Und an besseren Tagen geht das auch. Aber ab einer gewissen Intensität geht das eben nicht.
"tun, worauf ich Lust habe", Mole, ist bei mir etwas, das kaum je möglich ist. Selbst wenn das kleine Sachen wie Bastelprojekte sind. Da ist immer eine Einschränkung da, v.a. die letzten beiden Jahre. Und wie gesagt, auch wenn ich das vl nicht so gut erklären kann, diese Einschränkungen kann ich in den meisten Fällen nicht einfach ignorieren (und wenn ich es tue, steigern sich die Symptome bis zu Zuständen, wo jeder andere in die Notaufnahme fährt).
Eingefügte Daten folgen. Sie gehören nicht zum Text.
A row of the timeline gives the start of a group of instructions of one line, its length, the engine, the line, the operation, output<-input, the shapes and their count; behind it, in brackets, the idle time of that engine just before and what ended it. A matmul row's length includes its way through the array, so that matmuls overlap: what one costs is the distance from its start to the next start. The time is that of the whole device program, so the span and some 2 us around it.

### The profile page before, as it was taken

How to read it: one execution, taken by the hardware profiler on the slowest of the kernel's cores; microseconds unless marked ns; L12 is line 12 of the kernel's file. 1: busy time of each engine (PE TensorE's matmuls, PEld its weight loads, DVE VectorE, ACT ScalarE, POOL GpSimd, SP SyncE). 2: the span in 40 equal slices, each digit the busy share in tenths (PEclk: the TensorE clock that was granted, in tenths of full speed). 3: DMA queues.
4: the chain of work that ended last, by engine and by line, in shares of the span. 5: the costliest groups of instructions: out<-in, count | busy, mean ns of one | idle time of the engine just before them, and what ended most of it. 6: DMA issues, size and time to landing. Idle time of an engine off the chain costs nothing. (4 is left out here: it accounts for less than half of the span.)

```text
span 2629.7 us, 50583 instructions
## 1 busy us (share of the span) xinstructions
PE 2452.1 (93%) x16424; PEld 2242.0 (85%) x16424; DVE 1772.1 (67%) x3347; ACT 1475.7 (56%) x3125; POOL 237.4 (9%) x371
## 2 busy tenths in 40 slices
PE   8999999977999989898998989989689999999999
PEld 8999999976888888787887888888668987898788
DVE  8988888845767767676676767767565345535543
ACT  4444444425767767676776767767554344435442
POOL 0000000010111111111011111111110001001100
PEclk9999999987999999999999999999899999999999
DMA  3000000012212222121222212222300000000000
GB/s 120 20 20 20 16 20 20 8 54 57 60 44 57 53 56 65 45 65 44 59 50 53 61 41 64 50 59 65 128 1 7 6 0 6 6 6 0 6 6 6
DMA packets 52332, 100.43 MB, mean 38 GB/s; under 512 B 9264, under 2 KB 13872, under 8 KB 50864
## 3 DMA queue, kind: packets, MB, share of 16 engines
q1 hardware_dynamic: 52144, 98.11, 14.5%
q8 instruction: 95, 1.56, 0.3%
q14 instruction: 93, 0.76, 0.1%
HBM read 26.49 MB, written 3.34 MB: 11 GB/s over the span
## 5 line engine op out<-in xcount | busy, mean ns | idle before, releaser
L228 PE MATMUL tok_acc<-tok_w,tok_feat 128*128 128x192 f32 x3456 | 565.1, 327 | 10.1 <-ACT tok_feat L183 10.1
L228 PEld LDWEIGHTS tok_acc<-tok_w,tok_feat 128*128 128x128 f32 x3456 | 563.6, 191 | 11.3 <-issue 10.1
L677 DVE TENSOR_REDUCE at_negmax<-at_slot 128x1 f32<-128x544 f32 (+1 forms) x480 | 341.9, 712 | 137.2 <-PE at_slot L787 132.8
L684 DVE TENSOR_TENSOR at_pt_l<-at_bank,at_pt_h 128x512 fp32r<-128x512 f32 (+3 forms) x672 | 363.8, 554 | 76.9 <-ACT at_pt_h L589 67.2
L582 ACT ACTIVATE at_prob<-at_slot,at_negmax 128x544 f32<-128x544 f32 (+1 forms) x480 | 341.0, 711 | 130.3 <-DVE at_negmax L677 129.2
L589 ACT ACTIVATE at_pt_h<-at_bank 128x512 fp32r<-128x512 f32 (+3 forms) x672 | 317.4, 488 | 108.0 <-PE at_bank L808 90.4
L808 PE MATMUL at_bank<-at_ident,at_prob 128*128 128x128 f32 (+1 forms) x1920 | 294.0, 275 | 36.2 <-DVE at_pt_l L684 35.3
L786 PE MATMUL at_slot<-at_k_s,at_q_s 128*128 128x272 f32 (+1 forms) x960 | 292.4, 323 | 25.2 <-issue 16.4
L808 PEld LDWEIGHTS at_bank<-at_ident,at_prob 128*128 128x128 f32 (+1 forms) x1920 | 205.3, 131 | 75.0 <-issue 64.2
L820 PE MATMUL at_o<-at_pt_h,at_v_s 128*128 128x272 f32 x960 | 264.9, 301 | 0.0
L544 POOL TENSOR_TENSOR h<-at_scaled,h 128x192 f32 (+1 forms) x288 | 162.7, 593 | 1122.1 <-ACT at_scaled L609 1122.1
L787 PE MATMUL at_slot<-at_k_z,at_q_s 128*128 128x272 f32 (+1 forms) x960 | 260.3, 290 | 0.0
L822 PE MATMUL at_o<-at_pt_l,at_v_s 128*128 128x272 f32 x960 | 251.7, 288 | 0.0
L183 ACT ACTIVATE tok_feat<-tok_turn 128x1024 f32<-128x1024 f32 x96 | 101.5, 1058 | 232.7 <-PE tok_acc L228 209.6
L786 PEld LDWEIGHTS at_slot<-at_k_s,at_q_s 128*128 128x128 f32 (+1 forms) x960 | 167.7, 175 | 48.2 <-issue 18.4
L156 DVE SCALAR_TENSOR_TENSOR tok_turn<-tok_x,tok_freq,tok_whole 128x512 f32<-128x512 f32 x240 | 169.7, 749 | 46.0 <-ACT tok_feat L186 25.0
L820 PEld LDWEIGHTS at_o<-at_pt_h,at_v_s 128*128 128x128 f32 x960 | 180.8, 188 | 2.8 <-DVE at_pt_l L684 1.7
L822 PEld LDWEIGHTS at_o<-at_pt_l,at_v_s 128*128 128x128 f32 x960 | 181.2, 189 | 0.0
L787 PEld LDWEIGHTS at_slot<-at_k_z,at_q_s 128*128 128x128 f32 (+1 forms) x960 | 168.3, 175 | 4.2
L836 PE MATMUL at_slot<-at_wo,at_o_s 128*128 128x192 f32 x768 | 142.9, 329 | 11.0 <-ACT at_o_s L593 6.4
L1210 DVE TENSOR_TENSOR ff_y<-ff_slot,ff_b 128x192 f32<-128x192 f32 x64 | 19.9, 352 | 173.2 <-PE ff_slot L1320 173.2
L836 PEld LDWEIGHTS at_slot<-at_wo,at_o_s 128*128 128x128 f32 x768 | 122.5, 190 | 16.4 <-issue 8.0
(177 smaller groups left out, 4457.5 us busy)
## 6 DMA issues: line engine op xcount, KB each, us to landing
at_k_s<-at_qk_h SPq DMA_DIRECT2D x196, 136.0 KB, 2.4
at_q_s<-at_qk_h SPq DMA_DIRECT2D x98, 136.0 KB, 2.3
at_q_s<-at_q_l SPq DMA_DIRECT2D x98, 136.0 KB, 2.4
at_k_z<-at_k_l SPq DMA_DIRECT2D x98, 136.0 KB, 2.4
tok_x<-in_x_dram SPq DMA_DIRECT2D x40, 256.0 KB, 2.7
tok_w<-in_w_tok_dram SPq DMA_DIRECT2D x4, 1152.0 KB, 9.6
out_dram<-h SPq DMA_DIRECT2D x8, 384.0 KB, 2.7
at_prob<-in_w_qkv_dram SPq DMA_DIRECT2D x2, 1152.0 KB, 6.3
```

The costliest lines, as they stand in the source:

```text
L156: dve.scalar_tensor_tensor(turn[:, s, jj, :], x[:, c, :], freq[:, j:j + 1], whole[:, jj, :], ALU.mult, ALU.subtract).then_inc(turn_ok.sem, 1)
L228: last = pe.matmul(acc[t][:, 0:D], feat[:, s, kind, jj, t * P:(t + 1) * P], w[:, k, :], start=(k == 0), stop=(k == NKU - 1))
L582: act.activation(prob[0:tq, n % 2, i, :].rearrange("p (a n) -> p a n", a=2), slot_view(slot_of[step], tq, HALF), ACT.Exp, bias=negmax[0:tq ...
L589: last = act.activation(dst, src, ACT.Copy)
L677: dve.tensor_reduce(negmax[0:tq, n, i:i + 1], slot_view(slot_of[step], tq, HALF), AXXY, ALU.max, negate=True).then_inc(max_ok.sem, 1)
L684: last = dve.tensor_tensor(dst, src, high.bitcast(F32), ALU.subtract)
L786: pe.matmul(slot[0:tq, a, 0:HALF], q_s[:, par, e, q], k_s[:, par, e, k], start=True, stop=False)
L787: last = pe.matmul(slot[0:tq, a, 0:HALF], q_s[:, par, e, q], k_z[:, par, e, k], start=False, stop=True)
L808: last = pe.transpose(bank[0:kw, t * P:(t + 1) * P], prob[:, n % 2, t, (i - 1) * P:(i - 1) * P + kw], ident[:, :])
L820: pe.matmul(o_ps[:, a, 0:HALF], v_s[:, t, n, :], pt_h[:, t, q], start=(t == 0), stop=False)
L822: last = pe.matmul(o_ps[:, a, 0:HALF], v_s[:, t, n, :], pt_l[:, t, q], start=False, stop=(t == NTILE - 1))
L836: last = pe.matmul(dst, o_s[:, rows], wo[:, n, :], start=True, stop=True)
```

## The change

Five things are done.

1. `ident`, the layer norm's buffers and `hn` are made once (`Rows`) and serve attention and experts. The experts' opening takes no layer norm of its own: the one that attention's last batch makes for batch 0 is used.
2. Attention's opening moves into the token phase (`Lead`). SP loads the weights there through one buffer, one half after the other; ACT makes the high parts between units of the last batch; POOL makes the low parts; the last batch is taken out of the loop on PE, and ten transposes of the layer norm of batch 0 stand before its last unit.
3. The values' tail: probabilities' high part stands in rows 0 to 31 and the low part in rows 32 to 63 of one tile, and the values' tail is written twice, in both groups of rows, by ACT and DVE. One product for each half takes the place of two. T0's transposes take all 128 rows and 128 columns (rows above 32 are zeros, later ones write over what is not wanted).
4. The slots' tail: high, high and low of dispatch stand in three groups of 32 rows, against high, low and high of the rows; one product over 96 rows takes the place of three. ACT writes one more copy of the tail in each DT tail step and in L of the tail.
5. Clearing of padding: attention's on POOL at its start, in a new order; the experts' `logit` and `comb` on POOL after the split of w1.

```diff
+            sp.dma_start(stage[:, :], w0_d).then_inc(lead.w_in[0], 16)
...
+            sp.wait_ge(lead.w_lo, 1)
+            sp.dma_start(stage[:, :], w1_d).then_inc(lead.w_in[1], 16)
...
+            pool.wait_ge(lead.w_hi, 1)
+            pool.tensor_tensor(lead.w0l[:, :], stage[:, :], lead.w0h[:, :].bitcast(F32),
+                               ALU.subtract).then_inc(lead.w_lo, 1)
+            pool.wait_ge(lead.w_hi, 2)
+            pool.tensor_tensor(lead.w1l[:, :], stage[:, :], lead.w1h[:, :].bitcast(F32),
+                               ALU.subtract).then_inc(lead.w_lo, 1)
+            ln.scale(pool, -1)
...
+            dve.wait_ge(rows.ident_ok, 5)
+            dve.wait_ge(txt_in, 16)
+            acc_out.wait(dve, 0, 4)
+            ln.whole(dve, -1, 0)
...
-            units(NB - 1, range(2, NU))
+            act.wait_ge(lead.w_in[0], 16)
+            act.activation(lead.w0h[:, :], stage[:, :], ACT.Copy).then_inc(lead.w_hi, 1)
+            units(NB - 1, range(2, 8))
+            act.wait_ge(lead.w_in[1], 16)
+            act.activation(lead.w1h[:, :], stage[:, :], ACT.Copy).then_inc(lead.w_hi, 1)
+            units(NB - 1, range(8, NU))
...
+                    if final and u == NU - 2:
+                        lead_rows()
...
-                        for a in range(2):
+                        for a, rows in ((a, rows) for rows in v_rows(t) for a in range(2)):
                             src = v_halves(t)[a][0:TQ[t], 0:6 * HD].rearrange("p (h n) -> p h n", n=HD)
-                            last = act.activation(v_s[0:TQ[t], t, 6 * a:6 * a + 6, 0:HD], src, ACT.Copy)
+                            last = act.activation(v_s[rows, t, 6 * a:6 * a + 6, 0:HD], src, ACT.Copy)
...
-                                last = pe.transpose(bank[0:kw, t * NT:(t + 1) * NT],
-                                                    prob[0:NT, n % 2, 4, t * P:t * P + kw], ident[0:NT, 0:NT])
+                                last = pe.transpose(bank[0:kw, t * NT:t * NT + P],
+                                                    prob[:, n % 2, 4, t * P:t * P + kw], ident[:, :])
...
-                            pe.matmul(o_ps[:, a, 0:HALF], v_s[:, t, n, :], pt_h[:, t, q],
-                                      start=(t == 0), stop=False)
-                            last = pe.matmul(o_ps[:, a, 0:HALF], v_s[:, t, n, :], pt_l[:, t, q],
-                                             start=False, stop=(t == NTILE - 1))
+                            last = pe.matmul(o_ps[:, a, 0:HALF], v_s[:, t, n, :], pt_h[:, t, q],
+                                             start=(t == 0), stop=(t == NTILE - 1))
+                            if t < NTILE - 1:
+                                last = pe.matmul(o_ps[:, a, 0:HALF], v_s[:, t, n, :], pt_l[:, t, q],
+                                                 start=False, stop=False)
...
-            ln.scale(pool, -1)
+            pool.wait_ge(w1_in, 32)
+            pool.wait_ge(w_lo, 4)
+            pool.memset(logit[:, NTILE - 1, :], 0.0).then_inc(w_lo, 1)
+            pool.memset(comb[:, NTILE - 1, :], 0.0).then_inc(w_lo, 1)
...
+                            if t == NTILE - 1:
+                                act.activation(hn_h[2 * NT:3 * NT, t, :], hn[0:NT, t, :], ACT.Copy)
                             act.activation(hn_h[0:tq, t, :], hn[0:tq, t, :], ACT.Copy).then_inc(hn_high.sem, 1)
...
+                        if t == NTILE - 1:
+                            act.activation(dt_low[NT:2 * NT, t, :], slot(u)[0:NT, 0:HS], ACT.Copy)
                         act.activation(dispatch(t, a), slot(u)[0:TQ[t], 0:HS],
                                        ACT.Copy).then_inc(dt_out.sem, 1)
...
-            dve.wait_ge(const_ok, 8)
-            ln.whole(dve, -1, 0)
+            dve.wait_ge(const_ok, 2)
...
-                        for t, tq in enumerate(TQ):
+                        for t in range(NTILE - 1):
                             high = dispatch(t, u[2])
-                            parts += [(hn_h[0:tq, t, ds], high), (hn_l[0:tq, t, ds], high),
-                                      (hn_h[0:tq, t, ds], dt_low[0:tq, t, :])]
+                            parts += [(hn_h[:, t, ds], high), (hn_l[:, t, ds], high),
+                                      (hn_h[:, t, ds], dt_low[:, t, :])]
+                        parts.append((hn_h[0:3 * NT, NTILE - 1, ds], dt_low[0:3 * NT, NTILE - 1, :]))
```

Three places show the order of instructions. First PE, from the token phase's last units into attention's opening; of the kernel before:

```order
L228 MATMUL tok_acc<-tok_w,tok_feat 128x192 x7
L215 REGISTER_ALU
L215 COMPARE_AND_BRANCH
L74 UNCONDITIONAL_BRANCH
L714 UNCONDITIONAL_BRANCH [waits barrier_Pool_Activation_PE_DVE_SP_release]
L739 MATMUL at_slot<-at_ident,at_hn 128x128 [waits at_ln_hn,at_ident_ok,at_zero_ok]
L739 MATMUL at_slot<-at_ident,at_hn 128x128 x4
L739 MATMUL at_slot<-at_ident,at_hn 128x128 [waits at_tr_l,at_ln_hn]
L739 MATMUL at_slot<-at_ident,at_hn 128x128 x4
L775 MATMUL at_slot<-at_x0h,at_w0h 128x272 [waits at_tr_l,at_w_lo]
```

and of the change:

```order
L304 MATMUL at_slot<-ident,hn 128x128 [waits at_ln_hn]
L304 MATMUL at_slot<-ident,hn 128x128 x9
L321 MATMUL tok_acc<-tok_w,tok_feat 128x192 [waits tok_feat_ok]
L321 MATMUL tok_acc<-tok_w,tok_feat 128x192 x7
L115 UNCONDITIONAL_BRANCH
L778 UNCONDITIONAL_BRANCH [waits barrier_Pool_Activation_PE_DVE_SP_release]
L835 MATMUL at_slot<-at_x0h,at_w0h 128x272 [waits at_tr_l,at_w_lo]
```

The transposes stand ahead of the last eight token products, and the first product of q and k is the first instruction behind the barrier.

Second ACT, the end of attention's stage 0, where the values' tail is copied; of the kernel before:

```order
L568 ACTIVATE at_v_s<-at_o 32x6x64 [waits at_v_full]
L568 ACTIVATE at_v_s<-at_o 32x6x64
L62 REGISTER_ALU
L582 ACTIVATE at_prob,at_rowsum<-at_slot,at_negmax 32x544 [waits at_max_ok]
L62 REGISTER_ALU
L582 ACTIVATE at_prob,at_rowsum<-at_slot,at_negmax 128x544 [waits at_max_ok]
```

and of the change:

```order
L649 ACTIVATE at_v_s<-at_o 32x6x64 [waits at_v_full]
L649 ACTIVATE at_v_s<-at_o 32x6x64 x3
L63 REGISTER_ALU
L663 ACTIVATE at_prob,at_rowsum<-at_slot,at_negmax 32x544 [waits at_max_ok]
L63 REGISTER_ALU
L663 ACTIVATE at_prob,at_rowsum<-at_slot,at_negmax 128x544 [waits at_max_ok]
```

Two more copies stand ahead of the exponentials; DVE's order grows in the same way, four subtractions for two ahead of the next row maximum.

Man würde ja einem Krebskranken oder einem Menschen mit MS auch nicht sagen: Nun leb einfach mal deinen Alltag, wenn du es wirklich willst, dann wird es sicher klappen. Ich bin sehr "krank", ich muss eine sehr limitierte Form von (Über)Leben praktizieren.
Jetzt die letzten 10 Tage und überhaupt die letzten Monate ging es mir schlechter als jemals im Entzug und ich habe eine Menge verloren, was ich mir schon zurückerkämpft hatte. Ich hätte nie geglaubt, dass es dazu kommen kann, und bei meiner Symptomvarietät und meinen Zuständen weiß ich auch ehrlich nicht, ob man das guten Gewissens dem Entzug zurechnen kann. Andererseits weist alles auf ein unreguliertes, unfunktionelles Nervensystem mit Folgesymptomen hin.
Ich kann nur ein hundertstes Mal auf die "finale Welle" hoffen.
Ich habe Angst daran zu denken, wie es weitergeht, weil ich dieses Gefühl habe, dass etwas passieren kann. Was Schlimmes oder Gutes, ich bin nicht sicher. Vielleicht ist das Gefühl aber auch nur Entzug.
Mittlerweile triggert alles. NEM/Supplemente (da habe ich auch schon alles versucht, was es gibt), Essen (ich nehme mehr und mehr ab), Sonne, Geräusche, Licht.
Ich freue mich aber sehr, dass es bei euch beiden doch schon etwas besser zu werden scheint bzw. bei dir, Mole, ist das ja ein Grund für ein Freudenfest, wie gut es dir jetzt geht!!!
Ich bin auch nicht bereit, die Hoffnung aufzugeben, dass ich das auch irgendwann noch erleben darf. Hoffen darf man ja.